Cada um de nós é um ser intrinsecamente amoroso, é uma realidade amorosa. Seria interessante estudar histórica ou socialmente a condição amorosa, que se realiza de formas muito diversas, com variações de intensidade e de conteúdo, nas manifestações reais da vida pessoal ou literárias da vida social. E relacionar esse dado com a atitude face àquela imortalidade.

Será que não existem épocas em que o homem sente fortemente a pretensão de imortalidade, tem vivo interesse por ela, por continuar vivendo sempre, precisamente porque tem uma realidade intensamente amorosa? Pelo contrário, não sucederá que, em épocas em que a capacidade amorosa decai, o nível amoroso anda baixo, produz-se diretamente uma queda no desejo de imortalidade, da pretensão de perdurar?

Apesar do ceticismo que, infelizmente, mina a capacidade de amar das pessoas nos dias atuais, ainda há manifestações culturais, principalmente na música e na literatura, que enaltecem aquela perpetuação imortal do amor. À medida que se ama, necessita-se continuar vivendo ou voltar a viver depois da morte para continuar amando. Recordo-me de uma bela afirmação de Agostinho: “meu peso é meu amor, por ele sou levado onde quer que eu vá”. É o peso da vida humana, o amor, que nos carrega de uma parte a outra.

Hoje, tenho a impressão de que vivemos numa crise de amor. O amor, essa constante disposição da vontade humana, deu lugar para os afetos, sempre instáveis, em todos os relacionamentos. E, num ambiente de pluriafetividade, não há espaço para um desejo de imortalidade. É o aniquilamento do amor. Tudo passa a ser fugaz e superficial. Líquido.

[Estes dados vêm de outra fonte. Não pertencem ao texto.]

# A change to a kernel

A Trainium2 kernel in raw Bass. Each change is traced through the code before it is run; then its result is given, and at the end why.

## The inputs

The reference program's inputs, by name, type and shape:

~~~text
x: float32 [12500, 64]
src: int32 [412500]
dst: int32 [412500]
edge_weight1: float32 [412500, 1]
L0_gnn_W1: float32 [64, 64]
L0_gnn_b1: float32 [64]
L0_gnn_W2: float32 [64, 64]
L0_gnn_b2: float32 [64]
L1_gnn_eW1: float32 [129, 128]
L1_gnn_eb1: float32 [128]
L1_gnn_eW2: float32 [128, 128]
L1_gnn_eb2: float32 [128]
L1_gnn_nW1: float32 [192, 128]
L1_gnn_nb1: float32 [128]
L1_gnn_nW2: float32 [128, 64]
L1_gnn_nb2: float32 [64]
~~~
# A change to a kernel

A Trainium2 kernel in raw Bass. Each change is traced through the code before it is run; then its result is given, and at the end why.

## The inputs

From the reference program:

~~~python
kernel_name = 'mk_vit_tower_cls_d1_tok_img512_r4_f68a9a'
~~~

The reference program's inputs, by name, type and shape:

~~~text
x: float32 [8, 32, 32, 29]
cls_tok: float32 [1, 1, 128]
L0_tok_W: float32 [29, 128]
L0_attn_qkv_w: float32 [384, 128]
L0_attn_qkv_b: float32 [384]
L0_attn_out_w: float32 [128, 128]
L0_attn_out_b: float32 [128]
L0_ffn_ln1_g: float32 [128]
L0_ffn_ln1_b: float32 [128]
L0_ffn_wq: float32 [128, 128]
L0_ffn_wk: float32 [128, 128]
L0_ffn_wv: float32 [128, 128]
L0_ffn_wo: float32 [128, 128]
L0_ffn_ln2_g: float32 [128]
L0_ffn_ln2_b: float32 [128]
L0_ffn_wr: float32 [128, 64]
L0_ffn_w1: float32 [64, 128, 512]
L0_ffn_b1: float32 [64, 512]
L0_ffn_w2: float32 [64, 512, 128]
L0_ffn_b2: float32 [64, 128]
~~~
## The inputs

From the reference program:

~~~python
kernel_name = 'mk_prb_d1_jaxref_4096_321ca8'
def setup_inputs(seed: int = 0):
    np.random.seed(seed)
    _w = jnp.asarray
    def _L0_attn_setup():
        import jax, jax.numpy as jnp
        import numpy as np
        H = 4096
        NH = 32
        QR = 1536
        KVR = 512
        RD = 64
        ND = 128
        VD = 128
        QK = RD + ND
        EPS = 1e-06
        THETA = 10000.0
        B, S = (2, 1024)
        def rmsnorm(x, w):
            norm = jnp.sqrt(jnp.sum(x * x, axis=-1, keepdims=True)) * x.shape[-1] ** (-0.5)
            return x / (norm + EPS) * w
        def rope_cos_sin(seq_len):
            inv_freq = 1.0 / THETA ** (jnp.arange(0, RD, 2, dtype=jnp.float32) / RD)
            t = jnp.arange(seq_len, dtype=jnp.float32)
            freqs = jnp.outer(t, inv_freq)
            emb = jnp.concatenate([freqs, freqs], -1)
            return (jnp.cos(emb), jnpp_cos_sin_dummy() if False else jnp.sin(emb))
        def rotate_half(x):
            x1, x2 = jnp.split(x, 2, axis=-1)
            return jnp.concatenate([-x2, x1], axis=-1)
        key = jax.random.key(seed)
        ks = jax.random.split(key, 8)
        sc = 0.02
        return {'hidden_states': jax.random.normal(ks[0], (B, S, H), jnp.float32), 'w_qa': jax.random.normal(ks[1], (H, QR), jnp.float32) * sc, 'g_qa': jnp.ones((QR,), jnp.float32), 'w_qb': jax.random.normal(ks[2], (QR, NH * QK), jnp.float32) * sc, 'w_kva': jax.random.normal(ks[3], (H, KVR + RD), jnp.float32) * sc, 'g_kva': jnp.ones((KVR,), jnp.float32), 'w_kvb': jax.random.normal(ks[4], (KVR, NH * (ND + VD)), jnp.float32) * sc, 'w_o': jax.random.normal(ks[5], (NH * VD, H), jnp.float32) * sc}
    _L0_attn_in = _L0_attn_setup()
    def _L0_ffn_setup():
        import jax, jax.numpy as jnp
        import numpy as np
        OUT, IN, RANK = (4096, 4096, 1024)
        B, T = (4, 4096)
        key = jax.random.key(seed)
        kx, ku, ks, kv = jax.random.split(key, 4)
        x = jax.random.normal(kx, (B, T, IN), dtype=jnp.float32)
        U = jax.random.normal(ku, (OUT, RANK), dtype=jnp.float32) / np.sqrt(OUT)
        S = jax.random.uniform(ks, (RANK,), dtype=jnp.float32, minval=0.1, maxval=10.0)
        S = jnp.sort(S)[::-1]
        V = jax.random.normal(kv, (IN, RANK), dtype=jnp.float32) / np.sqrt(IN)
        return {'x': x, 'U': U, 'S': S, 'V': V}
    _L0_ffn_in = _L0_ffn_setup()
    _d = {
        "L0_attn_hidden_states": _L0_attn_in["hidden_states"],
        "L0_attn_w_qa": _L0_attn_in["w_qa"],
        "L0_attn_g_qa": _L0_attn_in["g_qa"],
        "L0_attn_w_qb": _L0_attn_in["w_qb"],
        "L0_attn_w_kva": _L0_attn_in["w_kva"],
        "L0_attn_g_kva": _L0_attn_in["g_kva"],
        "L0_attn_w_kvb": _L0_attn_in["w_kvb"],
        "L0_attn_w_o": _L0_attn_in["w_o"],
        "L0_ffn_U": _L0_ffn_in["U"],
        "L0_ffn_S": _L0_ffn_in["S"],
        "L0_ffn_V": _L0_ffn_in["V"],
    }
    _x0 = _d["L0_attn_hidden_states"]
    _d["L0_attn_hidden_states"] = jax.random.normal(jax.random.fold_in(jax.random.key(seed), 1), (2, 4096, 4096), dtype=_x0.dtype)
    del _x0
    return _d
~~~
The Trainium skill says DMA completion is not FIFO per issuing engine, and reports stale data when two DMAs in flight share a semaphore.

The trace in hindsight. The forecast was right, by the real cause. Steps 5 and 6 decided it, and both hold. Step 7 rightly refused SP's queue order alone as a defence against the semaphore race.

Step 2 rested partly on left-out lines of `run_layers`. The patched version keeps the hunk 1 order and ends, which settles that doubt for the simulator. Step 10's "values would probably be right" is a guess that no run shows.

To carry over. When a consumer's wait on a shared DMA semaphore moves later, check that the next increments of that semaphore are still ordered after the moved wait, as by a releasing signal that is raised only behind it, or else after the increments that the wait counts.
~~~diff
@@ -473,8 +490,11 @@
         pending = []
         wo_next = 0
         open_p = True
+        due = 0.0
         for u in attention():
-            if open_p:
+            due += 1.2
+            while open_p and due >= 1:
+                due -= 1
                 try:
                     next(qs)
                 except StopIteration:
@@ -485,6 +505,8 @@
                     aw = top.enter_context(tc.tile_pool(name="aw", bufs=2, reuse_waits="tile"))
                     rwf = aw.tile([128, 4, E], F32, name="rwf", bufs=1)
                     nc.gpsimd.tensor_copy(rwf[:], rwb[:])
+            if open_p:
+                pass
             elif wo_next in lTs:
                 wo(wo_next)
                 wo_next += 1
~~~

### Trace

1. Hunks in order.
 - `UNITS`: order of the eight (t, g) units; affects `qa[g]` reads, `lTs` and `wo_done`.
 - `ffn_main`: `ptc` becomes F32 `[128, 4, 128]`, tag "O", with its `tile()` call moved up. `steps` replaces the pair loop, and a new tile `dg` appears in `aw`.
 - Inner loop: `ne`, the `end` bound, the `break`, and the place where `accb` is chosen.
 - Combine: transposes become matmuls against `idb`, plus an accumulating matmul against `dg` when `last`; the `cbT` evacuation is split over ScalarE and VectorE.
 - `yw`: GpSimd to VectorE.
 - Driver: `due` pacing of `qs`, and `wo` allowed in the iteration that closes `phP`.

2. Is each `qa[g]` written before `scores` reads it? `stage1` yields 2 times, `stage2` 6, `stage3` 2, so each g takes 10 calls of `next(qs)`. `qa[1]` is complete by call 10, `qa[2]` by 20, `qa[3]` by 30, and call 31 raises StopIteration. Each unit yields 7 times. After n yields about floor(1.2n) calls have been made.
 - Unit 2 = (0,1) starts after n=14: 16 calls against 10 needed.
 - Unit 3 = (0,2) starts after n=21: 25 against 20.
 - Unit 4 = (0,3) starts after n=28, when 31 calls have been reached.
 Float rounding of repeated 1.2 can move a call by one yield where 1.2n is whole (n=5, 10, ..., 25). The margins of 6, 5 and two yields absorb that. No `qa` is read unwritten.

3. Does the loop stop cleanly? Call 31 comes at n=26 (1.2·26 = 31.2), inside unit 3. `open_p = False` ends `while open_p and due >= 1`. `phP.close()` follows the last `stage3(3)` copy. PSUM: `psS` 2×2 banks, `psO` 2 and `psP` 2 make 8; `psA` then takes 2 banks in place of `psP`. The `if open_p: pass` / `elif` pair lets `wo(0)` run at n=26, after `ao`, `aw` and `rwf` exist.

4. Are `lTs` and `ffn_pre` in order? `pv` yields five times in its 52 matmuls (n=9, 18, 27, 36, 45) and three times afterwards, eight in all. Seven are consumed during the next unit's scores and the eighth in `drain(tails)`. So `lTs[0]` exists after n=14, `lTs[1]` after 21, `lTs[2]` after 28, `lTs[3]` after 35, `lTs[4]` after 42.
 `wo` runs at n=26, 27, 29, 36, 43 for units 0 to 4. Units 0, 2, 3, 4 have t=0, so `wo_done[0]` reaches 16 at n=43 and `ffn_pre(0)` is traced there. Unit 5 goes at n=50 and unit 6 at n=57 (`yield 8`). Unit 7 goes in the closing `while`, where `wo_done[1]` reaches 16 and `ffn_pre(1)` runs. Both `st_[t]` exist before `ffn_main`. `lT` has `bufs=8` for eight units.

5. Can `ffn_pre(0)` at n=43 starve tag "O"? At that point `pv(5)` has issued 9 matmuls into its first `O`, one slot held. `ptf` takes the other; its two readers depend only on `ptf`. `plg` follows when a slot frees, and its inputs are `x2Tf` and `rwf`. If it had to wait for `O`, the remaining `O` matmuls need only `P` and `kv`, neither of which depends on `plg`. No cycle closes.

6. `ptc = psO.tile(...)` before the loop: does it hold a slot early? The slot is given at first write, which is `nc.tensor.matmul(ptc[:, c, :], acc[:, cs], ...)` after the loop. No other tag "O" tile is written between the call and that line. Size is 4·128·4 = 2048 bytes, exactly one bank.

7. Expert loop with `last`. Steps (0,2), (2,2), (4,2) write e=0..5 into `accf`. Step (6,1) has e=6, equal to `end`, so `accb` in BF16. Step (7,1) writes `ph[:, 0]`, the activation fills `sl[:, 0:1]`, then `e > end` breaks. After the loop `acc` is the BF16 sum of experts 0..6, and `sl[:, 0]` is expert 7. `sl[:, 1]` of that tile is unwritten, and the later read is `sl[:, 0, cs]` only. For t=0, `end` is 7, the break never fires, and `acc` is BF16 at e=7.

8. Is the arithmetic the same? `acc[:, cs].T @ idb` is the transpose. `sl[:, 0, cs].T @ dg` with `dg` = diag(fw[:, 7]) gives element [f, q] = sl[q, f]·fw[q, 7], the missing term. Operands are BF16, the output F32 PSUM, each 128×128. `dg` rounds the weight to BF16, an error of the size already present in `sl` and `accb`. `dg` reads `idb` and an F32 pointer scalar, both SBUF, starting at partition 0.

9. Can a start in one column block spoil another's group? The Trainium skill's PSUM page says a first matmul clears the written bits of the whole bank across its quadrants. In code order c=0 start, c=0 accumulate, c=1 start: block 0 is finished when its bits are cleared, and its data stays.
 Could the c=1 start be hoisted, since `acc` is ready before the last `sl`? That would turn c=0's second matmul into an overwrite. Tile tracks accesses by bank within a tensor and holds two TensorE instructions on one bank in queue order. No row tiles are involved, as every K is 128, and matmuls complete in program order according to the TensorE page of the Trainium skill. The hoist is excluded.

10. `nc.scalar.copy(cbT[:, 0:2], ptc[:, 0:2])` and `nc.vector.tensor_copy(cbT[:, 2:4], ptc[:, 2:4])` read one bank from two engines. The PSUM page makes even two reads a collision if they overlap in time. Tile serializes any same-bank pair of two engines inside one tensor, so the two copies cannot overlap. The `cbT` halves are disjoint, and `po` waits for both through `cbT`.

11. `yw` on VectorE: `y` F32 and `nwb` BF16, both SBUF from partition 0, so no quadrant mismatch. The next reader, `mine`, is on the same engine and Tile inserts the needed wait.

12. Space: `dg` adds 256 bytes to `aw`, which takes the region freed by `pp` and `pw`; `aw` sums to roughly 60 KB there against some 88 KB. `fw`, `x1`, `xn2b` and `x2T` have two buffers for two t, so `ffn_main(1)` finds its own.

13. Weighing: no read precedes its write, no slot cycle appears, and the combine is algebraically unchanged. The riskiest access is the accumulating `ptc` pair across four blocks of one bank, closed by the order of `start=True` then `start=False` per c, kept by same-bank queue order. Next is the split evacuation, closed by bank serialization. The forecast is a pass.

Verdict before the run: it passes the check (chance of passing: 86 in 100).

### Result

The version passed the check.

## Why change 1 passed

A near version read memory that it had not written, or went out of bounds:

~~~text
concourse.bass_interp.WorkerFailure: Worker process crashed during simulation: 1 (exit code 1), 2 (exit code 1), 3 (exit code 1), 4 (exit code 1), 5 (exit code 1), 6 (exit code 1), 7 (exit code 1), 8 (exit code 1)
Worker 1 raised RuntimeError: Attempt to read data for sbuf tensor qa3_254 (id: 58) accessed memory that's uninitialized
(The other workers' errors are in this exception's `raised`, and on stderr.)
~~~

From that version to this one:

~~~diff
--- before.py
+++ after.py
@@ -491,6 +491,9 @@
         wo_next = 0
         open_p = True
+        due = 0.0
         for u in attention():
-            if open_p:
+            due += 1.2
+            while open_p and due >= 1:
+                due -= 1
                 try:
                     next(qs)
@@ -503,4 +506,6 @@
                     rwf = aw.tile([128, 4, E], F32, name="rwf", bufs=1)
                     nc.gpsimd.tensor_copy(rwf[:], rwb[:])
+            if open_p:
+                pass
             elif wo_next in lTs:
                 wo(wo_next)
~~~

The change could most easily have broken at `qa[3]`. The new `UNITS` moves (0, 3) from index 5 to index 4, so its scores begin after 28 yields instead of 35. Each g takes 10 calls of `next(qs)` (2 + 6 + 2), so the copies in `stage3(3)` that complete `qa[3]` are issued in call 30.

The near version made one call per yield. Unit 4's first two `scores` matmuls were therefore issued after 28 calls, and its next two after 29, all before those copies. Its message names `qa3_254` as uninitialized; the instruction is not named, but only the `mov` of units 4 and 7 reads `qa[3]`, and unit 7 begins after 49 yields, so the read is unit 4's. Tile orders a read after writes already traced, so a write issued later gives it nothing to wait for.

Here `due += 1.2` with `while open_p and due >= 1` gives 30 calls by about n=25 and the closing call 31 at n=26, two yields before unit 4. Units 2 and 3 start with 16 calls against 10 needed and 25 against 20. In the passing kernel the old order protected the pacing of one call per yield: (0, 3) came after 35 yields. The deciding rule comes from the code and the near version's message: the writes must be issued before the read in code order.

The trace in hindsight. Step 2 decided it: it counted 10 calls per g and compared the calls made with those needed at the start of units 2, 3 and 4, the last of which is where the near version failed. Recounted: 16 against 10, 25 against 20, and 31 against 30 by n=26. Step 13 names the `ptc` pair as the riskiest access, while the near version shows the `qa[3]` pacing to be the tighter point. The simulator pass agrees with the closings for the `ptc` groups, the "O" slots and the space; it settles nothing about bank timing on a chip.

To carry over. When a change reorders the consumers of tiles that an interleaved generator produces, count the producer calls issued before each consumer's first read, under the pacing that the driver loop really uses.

“Tu que eu amo, não morrerás”, é a feliz fórmula de outro poeta. Isso significa a impossibilidade de se pensar no fim da pessoa amada. Necessita-se dessa pessoa para que a vida tenha sentido. Se o homem estivesse destinado a perecer, não seria tudo um enorme engano, uma espécie de brincadeira de mau gosto? A vida teria um sentido? Mas o que impulsiona essa maneira de ver as coisas é precisamente o amor.

Se não se ama, tudo cai na própria base e já não importa nada. Em outras palavras, quem não ama com aquele afã criativo de eternidade, não só não deseja continuar a viver, mas já converteu sua vida num tremendo engano. Com respeito à divergência, é o que penso.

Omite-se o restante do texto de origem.